Por Carolina Vásquez Araya
En cuanto vi las noticias sobre los niños atrapados en un
sistema de cavernas en Tailandia regresaron a mi mente las imágenes de las
niñas guatemaltecas quemadas en uno de los “hogares seguros” del sistema de
protección de la niñez en Guatemala. Las vi tendidas en las camillas y escuché
sus alaridos de dolor y pánico. Vi cómo los representantes de las autoridades
de seguridad, supuestos a protegerlas, las observaban con desdén; y también
regresaron a mi memoria los rostros angustiados de familiares y bomberos que
acudieron a socorrerlas. Muchos vimos y escuchamos a través de los medios de
comunicación las declaraciones
contradictorias de los responsables de su seguridad y seguimos el hilo de las
noticias, incrédulos cuando las máximas autoridades intentaron endosar la culpa
a las víctimas.
Es, entonces, ante la inmensa solidaridad y preocupación por
la vida de los niños atrapados en las cavernas de Tailandia -no solo por la
ciudadanía sino también por sus autoridades- cuando surgen las dudas respecto
de la legitimidad y los valores humanos de quienes tienen a su cargo el enorme
peso de dirigir los destinos de un país. Es allí, en los momentos álgidos de
las decisiones oficiales en donde se define si una nación está en manos de
seres humanos o de una estructura diseñada para explotar a fondo las
oportunidades que ofrece la cooptación de un Estado. Es también cuando se marca
el abismo entre sociedades, en donde ante una desgracia que afecta a un grupo
de niños desaparecen las diferencias entre grupos para unirse con la solidez de
la hermandad pura y simple.
Las niñas del Hogar Seguro Virgen de la Asunción tenían
tanto derecho a vivir como los niños del equipo de fútbol atrapados en las
cavernas tailandesas.
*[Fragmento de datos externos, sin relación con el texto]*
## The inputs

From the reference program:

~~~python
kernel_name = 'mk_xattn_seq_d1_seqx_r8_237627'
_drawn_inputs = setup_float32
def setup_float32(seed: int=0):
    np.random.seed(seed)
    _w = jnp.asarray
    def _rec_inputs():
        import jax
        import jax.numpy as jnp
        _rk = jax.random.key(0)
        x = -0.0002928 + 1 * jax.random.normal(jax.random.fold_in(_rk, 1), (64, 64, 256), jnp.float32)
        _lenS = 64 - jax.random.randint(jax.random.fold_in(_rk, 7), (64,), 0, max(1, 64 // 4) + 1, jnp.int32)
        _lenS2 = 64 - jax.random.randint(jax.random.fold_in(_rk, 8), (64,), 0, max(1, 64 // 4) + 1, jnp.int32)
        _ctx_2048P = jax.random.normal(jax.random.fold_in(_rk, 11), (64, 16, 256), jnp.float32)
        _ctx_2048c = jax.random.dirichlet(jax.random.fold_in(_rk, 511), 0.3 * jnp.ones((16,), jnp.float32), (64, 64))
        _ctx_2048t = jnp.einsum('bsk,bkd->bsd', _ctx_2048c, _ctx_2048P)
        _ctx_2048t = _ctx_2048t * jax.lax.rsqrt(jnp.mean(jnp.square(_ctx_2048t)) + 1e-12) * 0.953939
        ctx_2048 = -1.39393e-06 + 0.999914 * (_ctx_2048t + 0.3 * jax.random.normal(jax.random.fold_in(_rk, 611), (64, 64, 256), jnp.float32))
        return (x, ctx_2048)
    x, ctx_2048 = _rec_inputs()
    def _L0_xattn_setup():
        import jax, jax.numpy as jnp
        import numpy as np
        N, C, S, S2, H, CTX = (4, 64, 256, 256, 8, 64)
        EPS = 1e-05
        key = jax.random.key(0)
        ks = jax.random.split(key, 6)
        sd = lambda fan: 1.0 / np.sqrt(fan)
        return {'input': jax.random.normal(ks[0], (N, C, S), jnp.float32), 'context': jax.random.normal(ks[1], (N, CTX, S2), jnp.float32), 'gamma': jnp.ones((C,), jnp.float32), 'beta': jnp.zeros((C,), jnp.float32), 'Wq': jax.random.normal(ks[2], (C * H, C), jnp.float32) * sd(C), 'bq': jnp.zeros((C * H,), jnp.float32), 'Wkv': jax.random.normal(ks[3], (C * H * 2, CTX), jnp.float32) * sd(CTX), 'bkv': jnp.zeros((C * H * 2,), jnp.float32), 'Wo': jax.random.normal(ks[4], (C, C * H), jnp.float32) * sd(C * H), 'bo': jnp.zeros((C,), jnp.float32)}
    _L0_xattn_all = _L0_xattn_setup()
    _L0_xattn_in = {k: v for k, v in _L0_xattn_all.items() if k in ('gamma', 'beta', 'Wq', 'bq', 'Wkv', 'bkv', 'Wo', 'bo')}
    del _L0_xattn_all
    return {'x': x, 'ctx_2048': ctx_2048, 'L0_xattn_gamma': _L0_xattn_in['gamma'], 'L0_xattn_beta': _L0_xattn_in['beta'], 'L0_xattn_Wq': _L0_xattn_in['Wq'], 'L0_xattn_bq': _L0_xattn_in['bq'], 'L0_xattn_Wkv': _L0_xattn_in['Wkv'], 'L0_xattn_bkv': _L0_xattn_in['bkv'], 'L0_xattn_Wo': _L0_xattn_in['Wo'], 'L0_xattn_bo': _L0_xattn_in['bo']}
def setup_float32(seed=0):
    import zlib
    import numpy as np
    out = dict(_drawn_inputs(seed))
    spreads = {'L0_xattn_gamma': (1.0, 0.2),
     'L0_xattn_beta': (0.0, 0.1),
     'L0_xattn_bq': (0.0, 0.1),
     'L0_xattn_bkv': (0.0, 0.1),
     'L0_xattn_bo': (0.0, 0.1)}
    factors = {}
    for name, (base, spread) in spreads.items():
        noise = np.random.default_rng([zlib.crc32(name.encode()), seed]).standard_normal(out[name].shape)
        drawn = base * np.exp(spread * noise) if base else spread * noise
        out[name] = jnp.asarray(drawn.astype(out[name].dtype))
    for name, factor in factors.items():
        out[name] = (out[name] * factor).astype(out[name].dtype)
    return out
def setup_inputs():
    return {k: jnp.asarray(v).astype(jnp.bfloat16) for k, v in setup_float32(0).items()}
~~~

La enorme diferencia es que mientras ellas fueron explotadas,
maltratadas, víctimas de toda clase de acusaciones injustas y abandonadas a su
suerte en un sistema perverso, ellos han sido arropados por una sociedad
solidaria y empática, preocupada por salvarlos de la muerte. La comparación
vale porque ni unas ni otros tienen culpa alguna por su situación. Ambos grupos
de infantes pertenecen a una comunidad humana responsable por su bienestar, su
seguridad y su integridad. Cómo se les trate y cuántas oportunidades de tener
un futuro pleno y feliz depende de adultos y de las decisiones de gobernantes
capaces o no de ofrecerles una vida digna.
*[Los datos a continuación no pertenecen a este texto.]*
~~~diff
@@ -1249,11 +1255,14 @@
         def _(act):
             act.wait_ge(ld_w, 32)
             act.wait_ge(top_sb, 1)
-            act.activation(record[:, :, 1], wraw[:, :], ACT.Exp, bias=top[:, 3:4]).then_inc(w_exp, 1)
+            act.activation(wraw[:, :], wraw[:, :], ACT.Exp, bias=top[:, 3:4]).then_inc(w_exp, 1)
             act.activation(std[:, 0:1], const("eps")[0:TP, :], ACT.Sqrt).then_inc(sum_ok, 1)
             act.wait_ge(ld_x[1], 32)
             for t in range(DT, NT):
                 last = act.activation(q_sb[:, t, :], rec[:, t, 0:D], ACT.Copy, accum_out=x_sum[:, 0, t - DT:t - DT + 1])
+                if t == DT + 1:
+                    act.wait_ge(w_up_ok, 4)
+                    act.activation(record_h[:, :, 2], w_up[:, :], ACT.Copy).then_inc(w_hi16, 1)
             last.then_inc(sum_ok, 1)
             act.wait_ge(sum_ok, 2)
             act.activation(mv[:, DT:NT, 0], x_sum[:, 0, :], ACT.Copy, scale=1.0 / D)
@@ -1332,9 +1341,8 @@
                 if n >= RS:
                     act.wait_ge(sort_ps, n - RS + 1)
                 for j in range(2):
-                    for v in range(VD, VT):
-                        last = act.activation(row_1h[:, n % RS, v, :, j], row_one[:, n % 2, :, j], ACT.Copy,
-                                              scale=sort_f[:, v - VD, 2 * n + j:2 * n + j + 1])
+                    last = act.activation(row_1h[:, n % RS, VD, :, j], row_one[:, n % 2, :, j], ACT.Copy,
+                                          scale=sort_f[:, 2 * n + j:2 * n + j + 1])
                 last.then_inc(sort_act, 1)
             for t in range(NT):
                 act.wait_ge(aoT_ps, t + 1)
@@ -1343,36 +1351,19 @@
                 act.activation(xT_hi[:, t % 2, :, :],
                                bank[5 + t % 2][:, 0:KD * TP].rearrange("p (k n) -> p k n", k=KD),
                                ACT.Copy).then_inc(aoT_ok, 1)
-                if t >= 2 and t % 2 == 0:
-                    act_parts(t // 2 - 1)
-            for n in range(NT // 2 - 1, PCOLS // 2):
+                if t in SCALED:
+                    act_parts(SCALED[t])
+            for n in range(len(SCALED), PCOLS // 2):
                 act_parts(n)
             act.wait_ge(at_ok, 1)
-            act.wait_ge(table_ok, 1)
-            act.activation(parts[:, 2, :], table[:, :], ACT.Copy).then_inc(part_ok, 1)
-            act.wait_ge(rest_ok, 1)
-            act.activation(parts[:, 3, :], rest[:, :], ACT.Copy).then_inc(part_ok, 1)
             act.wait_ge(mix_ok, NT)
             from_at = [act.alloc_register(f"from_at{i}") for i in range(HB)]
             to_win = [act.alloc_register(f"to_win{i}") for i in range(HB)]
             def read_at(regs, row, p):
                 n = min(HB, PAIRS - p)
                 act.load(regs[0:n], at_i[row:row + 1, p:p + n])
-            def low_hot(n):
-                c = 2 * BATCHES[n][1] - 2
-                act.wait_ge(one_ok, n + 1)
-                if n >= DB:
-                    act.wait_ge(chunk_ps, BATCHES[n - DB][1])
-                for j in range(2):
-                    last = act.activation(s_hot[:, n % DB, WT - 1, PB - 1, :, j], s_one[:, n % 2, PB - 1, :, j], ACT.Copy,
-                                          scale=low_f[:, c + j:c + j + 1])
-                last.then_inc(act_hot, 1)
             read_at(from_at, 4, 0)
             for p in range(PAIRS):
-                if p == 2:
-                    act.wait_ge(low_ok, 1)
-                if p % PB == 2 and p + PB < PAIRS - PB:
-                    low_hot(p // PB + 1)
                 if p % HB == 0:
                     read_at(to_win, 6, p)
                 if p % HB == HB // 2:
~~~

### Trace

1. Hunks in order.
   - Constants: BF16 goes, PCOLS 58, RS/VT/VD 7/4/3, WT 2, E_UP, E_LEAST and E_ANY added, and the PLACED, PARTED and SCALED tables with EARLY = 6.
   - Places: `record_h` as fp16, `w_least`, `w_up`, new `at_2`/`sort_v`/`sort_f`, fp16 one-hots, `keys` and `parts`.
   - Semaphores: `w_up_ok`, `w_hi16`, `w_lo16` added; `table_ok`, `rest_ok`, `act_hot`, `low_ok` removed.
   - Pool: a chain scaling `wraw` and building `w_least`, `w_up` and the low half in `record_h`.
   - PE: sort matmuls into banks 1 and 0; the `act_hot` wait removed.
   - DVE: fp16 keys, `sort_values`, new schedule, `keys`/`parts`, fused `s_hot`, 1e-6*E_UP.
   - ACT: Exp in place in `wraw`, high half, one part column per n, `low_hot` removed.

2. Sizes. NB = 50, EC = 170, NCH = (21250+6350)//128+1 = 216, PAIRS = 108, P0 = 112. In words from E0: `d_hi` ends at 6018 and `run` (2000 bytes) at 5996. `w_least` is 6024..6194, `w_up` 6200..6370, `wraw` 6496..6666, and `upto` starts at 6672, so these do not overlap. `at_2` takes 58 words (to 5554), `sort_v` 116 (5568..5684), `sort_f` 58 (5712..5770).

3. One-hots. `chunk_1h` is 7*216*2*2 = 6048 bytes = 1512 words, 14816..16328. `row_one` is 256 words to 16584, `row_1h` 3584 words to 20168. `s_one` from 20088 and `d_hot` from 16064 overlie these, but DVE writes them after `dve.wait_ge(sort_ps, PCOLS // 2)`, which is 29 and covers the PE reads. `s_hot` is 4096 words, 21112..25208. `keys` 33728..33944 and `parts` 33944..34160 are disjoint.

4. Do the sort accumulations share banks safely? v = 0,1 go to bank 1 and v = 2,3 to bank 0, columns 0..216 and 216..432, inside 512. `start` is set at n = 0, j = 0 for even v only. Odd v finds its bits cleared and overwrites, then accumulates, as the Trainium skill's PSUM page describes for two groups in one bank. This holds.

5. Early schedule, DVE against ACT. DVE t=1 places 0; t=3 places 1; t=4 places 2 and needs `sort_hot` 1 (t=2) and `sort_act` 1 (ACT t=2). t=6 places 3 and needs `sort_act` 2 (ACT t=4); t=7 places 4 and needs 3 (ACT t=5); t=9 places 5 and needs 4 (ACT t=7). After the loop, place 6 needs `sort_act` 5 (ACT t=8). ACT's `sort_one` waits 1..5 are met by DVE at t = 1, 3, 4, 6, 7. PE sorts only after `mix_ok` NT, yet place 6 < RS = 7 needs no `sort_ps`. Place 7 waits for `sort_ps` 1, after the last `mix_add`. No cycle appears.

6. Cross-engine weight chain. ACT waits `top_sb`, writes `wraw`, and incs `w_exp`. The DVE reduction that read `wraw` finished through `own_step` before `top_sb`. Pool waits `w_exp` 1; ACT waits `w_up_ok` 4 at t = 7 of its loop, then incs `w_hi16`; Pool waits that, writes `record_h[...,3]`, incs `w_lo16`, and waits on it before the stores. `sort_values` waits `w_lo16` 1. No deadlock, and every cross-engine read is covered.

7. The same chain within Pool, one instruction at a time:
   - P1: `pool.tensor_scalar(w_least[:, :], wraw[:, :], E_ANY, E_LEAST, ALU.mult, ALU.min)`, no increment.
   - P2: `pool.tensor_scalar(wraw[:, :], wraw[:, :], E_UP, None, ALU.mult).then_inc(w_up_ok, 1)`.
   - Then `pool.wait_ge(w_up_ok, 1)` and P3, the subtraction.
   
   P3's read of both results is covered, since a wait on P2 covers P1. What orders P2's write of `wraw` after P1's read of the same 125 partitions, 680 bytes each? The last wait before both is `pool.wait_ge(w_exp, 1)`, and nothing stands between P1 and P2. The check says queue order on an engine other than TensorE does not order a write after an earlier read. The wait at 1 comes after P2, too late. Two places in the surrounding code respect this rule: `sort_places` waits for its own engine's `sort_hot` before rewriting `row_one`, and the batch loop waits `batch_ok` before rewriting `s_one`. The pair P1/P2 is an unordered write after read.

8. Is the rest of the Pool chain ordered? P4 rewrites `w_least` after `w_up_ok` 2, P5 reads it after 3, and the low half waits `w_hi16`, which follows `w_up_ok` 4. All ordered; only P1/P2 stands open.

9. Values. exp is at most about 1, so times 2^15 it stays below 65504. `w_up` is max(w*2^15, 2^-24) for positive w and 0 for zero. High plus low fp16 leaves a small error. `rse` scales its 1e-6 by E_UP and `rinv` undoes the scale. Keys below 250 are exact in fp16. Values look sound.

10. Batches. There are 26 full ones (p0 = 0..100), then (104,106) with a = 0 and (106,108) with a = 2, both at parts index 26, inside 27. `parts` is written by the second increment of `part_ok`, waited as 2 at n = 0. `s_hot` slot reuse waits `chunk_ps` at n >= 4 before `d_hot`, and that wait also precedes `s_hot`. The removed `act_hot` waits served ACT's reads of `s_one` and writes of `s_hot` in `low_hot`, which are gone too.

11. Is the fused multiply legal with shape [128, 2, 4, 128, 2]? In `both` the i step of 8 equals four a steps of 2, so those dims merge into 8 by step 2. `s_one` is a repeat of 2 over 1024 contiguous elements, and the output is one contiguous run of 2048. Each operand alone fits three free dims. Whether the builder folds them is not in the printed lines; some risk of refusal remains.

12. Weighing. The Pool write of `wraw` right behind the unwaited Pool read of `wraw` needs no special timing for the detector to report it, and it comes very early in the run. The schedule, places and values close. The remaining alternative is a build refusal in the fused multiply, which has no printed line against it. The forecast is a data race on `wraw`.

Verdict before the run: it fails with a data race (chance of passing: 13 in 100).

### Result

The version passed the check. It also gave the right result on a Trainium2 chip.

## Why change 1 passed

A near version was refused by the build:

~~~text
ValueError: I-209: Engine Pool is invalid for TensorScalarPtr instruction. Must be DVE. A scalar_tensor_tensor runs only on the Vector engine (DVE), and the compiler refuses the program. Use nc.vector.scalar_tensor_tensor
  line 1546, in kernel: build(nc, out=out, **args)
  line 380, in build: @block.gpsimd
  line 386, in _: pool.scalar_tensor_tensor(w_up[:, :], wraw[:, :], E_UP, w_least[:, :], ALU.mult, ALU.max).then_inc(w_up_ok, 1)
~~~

Las actitudes revelan mucho. Los alegatos de falso
cristianismo y los intentos de ocultar la verdad aun ante evidencias, dice todo
respecto de las verdaderas intenciones de una persona. El auténtico valor
humano no reside en un discurso machacón y plagado de lugares comunes para
evadir responsabilidades, sino en acciones concretas dirigidas a consolidar a
las instituciones cuya existencia es vital para resguardar la integridad de la
justicia y la vida democrática.
Las niñas del Hogar Seguro, así como las víctimas del Volcán
de Fuego abandonadas a su destino, se han convertido en un símbolo para
Guatemala. Un símbolo acusatorio, una sombra en la conciencia de quienes, por
su posición privilegiada en la cúpula del quehacer político y económico, son
los máximos responsables por su seguridad y su vida. Podrán pasar los meses y
los años, la memoria histórica no se borrará ni la falsedad de los gobernantes
se convertirá en una verdad alternativa. Algún día se hará justicia.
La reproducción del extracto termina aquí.